The Deepening Opioid Crisis Among Native Americans

The Deepening Opioid Crisis Among Native Americans

thecrimereport.org/2017/05/24/the-deepening-opioid-crisis-among-native-americans/

The Cherokee Nation of Oklahoma has launched a lawsuit against three national retail pharmacy chains and two of the largest national drug distributors in the country. The complaint charges that they knowingly flooded the tribal community with prescription opioids, fueling a deadly drug epidemic that has taken hundreds of lives and cost hundreds of millions of dollars.

The landmark lawsuit, filed on April 20, 2017, contends that retailers Walmart, CVS and Walgreens, and wholesalers AmerisourceBergen, McKesson, and Cardinal Health, “allowed massive amounts of opioid pills to be diverted from legitimate channels of distribution into the illicit black market in quantities that have fueled the opioid epidemic in the Cherokee Nation.

 The suit alleges the defendants ignored red flags and “turned a blind eye” to known problems in their supply chains. Todd Hembree, the Cherokee Nation Attorney General, said the drug companies failed to keep their opioids from being diverted and did nothing to prevent rampant over-prescribing.

The rate of drug-related deaths among American Indian and Alaska Native people has quadrupled since 1999 and is double the rate of the country as a whole. The diversion of millions of opioid pills over the past 18 years has contributed to nearly 400 deaths among the Cherokee Nation – double the death rate of the country at large – and 10,000 hospital visits.

 Actions like the Cherokee suit can be expensive—especially if you lose and have to cover the legal expenses.

Despite this, considering the social destruction that prescription opioids have caused the American Indian and Alaska Native populations, it’s possible we will see other tribal nations follow with their own lawsuits.

The reason: there’s strength in numbers.

Similar lawsuits have snowballed among cities, counties and states, where opioid addiction has cost taxpayers and citizens billions of dollars. From coast to coast, they’ve come to the same conclusion: Drug companies are complicit in the opioid epidemic, and they need to be held accountable.
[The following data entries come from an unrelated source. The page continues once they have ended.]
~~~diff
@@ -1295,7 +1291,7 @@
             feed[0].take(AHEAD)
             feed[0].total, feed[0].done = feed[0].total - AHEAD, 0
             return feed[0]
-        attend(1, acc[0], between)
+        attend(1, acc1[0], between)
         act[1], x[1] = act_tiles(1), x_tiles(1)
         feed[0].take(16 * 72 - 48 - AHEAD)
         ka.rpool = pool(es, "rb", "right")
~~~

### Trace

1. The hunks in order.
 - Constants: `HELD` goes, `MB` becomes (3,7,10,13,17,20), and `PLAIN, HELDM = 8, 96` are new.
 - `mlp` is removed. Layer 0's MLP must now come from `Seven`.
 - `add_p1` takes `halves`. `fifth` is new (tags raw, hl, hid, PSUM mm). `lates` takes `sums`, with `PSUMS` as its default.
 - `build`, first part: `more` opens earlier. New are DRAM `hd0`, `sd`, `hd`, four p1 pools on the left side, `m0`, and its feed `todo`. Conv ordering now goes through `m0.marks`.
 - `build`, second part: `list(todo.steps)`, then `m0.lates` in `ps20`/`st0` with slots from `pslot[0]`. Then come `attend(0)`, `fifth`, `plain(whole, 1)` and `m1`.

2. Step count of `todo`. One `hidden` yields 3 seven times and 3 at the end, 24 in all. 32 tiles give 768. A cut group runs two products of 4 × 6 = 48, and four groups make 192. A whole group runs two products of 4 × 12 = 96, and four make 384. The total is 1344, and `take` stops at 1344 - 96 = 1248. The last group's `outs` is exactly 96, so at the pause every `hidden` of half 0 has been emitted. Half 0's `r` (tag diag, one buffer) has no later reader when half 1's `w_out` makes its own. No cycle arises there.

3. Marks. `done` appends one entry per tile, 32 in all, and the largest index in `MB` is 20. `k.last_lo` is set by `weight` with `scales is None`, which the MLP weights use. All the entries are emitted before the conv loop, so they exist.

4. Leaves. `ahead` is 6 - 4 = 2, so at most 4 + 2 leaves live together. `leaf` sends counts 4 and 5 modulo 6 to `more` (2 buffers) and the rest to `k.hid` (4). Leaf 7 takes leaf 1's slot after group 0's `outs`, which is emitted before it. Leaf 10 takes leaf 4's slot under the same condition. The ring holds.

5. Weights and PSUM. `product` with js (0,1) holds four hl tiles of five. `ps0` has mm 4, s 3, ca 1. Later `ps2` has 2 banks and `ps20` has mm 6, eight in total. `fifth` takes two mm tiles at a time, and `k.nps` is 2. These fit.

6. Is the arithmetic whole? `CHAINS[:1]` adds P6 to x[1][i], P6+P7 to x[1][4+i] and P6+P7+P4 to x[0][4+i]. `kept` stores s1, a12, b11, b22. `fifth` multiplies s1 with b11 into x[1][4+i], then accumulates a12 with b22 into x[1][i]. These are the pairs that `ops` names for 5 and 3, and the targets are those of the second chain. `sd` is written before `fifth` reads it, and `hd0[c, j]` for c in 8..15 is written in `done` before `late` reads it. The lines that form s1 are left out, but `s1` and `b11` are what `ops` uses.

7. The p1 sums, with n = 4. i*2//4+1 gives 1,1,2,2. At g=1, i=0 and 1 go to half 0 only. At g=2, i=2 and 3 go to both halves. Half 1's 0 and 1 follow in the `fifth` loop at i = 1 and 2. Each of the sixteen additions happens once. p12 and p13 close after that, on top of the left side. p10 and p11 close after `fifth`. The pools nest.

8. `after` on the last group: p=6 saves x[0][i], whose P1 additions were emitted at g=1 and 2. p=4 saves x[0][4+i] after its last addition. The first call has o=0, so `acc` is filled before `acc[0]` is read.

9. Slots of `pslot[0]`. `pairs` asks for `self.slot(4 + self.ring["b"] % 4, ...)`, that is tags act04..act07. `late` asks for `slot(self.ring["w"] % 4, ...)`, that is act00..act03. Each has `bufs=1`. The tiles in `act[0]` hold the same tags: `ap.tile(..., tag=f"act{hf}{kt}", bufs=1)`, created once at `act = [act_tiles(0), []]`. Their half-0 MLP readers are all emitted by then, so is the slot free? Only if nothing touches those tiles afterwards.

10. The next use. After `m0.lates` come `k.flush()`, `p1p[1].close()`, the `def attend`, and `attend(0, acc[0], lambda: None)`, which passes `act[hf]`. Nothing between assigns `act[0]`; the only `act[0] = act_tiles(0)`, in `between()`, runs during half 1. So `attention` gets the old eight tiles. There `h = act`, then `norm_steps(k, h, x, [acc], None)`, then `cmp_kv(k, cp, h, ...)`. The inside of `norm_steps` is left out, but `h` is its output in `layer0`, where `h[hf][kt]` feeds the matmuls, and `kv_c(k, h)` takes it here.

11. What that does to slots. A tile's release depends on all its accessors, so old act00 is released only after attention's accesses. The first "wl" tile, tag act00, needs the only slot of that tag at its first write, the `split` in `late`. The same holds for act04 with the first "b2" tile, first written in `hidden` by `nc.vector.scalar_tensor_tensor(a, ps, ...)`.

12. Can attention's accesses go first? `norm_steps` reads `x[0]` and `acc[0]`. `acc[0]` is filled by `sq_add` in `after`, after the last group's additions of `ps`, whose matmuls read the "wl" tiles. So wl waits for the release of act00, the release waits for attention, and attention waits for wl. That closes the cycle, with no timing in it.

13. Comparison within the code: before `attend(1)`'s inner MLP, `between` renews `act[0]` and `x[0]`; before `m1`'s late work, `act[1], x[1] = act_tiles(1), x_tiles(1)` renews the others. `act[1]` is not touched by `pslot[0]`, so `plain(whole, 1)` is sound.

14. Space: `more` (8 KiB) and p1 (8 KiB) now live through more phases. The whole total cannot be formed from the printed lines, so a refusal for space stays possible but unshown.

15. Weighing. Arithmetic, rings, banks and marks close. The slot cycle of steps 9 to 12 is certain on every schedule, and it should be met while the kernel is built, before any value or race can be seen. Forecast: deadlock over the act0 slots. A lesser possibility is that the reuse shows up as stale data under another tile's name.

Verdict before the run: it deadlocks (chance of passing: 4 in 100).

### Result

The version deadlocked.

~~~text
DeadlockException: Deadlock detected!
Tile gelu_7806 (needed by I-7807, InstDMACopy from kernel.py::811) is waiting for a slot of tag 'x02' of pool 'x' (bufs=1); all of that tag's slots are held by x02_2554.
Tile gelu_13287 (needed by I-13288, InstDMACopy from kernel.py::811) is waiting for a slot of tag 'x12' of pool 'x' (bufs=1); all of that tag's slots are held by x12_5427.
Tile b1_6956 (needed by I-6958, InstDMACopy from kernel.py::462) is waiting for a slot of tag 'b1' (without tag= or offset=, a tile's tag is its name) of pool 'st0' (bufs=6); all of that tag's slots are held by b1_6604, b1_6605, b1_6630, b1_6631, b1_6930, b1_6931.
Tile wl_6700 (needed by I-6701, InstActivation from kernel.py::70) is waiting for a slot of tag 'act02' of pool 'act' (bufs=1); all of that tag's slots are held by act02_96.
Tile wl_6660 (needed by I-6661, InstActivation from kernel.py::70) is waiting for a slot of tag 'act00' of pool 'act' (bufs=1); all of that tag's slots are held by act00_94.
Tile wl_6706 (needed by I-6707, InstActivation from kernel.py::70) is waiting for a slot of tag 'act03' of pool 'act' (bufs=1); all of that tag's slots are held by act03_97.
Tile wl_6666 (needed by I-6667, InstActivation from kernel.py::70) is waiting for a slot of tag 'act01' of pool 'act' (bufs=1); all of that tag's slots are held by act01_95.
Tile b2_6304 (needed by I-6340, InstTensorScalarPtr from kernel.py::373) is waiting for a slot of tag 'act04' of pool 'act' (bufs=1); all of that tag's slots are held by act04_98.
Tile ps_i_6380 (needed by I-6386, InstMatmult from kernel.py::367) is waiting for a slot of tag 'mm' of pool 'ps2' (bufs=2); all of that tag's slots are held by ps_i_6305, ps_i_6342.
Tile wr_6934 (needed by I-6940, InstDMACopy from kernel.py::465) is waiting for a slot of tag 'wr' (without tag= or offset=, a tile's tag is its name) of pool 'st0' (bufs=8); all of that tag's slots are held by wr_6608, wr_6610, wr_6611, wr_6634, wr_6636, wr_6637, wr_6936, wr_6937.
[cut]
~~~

The combined pressure is starting to have an effect. Recent federal cases against drug companies show that lobbyists and armies of lawyers are getting companies off rather lightly.

“They pay fines as a cost of doing business in an industry which generates billions of dollars in revenue,” the Cherokee suit says.

Light fines and no jail time helps fuel the problem. The industry has to start paying for its lack of responsibility.

I support the Nation’s suit, but much more legal pressure is needed.

 Almost every day we see new state, county and city laws and statutes that increase funding for local treatment and law enforcement.

At the federal level, the new 21st Century Cures Act has allocated the first half of a $1-billion grant to the states and territories for drug treatment, law enforcement and prevention programs.

Another important piece of federal legislation is the Drug Supply Chain Security Act (DSCSA). Enacted in 2013 and set for completion in 2024, the DSCSA helps ensure prescription drugs get to where they are supposed to go.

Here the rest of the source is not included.